Exhibit 10.1
Execution Version
TRANSITION SERVICES AGREEMENT
THIS TRANSITION SERVICES AGREEMENT (this “Agreement”) is entered into as of this 31st day of December, 2018, by and between Armstrong Flooring, Inc., a Delaware corporation (“Seller”), and Tarzan Holdco, Inc., a Delaware corporation (“Buyer”).
WHEREAS, Arizona and Buyer have entered into that certain Stock Purchase Agreement, dated as of November 14, 2018 (the “Purchase Agreement”), pursuant to which Buyer has agreed to purchase and acquire from Seller, and Seller has agreed to sell and transfer to Buyer, all of Seller’s right, title and interest in and to Armstrong Wood Products, Inc., a Delaware corporation (the “Company”), Armstrong Hardwood Flooring Company, a Tennessee corporation, and HomerWood Hardwood Flooring Company, a Delaware corporation (collectively, the “Company Subsidiaries”), by way of a purchase by Buyer of all of the issued and outstanding shares of common stock of the Company, all upon the terms and subject to the conditions set forth in the Purchase Agreement; and
WHEREAS, in connection with the consummation of the transactions contemplated by the Purchase Agreement, Buyer and Seller have agreed to enter into this Agreement at the Closing, all upon the terms and subject to the conditions set forth herein.

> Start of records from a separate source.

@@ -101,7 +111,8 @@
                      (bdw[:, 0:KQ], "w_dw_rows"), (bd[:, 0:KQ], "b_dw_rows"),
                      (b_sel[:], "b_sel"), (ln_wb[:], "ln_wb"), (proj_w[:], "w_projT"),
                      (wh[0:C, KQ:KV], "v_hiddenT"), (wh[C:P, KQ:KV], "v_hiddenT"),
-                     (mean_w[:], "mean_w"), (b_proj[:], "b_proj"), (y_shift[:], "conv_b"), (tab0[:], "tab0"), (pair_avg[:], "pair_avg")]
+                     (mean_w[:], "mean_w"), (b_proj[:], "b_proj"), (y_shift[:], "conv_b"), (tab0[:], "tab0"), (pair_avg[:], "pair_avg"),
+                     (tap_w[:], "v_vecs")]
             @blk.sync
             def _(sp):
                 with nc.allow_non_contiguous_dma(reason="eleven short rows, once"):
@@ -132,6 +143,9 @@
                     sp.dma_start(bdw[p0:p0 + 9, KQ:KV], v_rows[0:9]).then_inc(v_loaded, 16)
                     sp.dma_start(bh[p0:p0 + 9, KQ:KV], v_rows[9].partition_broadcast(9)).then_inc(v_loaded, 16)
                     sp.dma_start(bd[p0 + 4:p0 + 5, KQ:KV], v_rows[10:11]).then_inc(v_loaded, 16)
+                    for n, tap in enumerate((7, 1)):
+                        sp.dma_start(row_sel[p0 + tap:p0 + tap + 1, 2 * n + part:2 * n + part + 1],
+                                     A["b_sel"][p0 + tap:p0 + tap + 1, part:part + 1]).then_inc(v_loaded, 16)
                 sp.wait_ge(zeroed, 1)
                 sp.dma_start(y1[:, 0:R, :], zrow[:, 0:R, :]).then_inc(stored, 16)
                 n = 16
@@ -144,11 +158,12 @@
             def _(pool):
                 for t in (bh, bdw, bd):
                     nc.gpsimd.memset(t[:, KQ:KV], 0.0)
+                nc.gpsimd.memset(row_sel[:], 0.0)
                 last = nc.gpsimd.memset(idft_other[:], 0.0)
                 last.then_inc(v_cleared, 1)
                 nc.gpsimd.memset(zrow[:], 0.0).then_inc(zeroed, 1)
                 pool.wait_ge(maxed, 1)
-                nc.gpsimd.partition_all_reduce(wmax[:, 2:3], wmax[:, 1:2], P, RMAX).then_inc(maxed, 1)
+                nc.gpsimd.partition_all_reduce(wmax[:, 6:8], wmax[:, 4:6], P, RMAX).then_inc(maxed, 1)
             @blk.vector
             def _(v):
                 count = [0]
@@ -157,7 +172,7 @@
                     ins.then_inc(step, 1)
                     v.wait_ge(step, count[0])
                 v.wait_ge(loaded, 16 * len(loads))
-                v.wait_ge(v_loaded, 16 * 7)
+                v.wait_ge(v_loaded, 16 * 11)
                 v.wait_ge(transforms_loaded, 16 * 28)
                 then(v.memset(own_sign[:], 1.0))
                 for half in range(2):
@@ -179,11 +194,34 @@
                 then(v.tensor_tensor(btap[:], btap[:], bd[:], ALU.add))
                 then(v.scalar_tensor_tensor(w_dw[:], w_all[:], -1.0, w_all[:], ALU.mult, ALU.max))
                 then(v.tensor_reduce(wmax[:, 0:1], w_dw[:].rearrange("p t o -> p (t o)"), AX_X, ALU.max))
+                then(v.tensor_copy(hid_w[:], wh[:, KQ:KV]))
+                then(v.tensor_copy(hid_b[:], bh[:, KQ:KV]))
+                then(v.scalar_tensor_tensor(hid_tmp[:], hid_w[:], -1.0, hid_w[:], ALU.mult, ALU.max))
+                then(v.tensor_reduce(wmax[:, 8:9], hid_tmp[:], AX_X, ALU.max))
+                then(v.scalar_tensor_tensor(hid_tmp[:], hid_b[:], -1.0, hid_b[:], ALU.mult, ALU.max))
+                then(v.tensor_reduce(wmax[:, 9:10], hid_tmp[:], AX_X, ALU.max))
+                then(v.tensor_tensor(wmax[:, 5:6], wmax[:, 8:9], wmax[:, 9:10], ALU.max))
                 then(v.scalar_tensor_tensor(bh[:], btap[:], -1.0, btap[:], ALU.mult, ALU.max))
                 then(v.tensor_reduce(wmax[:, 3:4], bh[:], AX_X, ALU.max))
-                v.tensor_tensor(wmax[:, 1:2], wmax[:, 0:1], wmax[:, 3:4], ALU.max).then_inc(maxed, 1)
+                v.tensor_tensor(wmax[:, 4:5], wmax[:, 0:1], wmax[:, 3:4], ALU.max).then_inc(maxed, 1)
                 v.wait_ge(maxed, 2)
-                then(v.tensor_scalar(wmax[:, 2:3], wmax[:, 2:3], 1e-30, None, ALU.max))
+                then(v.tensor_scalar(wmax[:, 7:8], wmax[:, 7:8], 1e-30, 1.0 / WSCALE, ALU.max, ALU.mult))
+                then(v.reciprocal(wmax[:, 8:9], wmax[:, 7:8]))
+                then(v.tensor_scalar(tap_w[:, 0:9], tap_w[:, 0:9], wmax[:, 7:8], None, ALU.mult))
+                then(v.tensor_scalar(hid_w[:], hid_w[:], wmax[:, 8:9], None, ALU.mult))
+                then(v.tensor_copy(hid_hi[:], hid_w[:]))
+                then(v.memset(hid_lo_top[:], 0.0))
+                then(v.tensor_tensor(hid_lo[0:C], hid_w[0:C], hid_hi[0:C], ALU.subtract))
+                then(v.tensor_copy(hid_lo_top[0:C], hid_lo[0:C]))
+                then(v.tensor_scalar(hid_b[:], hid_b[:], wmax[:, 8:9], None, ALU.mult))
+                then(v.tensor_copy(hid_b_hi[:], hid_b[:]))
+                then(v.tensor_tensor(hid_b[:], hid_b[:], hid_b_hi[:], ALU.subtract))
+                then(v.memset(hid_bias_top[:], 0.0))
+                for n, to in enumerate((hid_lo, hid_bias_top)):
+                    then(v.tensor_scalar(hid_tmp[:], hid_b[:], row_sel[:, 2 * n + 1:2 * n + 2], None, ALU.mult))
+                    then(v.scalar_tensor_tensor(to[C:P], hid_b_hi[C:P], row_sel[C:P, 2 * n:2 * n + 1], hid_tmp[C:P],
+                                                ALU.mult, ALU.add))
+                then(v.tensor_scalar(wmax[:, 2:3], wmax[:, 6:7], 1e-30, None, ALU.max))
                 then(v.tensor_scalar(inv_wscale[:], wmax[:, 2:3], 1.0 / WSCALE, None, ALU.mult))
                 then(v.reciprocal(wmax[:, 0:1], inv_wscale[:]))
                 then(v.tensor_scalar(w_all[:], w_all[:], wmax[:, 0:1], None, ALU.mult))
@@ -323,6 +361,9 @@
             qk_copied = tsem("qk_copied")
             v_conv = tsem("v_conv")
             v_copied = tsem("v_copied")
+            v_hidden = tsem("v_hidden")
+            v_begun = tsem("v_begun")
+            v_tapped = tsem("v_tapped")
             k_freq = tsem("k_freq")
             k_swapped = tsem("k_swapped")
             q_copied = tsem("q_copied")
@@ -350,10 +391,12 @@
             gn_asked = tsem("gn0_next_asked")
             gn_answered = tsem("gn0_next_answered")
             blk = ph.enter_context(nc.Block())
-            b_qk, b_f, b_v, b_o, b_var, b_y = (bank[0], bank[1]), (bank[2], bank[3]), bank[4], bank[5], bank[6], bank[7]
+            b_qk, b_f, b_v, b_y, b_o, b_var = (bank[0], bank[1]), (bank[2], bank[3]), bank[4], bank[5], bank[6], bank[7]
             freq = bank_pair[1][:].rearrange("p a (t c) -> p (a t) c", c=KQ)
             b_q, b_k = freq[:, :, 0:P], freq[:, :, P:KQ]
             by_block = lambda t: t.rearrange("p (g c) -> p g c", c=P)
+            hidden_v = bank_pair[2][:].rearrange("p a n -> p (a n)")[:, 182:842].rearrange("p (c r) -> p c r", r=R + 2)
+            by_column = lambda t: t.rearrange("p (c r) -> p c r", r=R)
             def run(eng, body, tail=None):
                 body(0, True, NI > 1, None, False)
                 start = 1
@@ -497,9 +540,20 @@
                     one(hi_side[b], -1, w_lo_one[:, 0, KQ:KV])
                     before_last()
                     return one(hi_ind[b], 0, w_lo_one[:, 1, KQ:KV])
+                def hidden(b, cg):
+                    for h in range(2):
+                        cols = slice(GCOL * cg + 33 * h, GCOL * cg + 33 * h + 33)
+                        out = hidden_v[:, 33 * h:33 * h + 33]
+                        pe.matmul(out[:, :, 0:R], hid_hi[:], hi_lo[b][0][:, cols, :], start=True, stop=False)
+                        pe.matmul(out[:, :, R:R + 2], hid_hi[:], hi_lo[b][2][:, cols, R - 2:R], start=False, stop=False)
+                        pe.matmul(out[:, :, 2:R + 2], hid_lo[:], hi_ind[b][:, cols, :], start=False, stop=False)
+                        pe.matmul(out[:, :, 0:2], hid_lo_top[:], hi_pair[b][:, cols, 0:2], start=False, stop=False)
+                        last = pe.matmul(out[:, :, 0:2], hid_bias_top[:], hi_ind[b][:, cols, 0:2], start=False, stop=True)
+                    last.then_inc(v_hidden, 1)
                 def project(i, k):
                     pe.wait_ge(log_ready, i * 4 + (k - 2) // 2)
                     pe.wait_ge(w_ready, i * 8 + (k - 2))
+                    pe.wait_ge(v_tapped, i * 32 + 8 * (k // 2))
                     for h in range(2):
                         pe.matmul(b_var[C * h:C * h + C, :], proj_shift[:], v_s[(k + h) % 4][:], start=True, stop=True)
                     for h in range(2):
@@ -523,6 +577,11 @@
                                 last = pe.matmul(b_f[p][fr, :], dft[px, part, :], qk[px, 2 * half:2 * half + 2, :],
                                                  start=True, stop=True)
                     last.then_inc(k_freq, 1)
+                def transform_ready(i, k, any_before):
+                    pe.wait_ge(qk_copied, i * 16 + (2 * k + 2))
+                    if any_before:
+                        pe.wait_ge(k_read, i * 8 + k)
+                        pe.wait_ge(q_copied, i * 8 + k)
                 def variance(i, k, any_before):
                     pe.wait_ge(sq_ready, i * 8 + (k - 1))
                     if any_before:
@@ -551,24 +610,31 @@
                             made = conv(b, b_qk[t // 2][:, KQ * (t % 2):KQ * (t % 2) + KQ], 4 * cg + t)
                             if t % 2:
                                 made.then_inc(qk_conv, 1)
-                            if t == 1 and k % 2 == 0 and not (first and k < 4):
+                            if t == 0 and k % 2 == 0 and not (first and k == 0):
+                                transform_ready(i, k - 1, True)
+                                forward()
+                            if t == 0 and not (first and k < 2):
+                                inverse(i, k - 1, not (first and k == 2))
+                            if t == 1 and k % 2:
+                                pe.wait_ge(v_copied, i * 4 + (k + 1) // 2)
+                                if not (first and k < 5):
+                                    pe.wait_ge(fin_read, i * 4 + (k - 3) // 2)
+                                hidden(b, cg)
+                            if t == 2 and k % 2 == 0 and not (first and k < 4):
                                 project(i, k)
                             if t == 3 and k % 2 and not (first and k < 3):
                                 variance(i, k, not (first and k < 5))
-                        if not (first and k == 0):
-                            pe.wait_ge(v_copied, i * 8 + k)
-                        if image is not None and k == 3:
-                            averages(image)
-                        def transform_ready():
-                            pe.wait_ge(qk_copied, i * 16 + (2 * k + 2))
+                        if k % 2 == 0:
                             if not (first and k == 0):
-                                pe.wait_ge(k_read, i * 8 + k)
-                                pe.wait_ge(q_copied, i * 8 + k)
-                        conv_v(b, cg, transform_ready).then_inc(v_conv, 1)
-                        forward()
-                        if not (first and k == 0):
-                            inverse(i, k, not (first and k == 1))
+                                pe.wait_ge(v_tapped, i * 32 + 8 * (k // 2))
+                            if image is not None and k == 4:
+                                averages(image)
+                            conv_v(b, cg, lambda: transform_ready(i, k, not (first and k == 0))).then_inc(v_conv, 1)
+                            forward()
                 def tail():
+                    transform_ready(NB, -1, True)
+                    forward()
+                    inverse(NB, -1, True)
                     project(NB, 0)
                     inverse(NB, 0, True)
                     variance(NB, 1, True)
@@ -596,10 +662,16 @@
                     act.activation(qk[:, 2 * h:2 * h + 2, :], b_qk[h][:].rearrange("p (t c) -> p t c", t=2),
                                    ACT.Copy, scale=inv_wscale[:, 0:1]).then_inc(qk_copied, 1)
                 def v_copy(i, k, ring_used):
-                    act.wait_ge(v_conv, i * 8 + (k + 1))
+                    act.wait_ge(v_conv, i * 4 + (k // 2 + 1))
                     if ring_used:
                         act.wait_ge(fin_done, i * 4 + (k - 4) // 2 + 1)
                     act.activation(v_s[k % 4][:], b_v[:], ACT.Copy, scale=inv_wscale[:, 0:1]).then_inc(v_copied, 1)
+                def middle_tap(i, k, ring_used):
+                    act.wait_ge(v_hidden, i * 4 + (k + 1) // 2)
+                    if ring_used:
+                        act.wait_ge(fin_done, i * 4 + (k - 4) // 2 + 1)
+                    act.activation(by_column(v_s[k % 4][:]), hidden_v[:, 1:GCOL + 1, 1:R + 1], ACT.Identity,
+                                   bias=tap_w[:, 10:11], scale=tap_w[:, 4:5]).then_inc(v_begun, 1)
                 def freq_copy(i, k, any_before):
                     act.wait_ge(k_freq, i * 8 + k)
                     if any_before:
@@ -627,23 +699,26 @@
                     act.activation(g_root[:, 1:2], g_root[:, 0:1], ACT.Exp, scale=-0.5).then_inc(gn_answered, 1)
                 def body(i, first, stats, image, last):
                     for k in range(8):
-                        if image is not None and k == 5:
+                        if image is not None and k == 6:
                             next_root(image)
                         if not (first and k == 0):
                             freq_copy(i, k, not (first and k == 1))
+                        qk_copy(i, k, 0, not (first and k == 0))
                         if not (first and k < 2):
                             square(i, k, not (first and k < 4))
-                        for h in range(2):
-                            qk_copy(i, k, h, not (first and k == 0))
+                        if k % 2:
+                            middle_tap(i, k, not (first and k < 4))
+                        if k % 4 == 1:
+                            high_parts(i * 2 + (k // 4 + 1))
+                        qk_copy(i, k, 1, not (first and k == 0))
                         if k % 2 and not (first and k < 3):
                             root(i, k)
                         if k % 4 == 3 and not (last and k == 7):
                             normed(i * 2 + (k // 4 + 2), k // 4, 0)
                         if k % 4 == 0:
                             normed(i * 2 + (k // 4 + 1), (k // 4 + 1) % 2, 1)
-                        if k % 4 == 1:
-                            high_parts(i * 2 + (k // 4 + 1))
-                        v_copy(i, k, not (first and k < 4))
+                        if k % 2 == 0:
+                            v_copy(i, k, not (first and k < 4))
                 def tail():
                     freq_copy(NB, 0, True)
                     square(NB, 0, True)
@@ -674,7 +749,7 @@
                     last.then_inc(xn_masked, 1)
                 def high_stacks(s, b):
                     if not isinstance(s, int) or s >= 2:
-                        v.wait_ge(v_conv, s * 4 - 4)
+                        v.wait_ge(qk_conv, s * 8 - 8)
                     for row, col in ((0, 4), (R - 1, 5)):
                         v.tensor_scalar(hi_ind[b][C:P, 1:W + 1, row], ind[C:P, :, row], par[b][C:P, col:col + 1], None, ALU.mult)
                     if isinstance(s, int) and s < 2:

NOW, THEREFORE, in consideration of the mutual covenants and agreements contained herein and for other good and valuable consideration, the receipt and sufficiency of which are hereby acknowledged, the Parties hereby agree as follows:
SECTION 1
DEFINITIONS
1.1 Definitions. For the purposes of this Agreement, the following terms shall have the meanings set forth below:
“Additional Service” shall have the meaning set forth inSection 2.1(b).
“Affiliate” means any partnership, joint venture, corporation or other entity that, as to a Party or other Person, as applicable, Controls, is Controlled by or is under the common Control with such Party or other Person, as applicable.
“Agreement” shall mean this Agreement, including the schedules attached hereto, as the same may be amended by the Parties from time to time.
“Bundled Service” means those Services identified onSchedule A as being part of a bundled package of Services.
“Control” means, with respect to any entity, the possession, directly or indirectly, of the power to direct or cause the direction of the management and policies of such entity, whether through the ownership of voting securities (or other ownership interest), by contract or otherwise.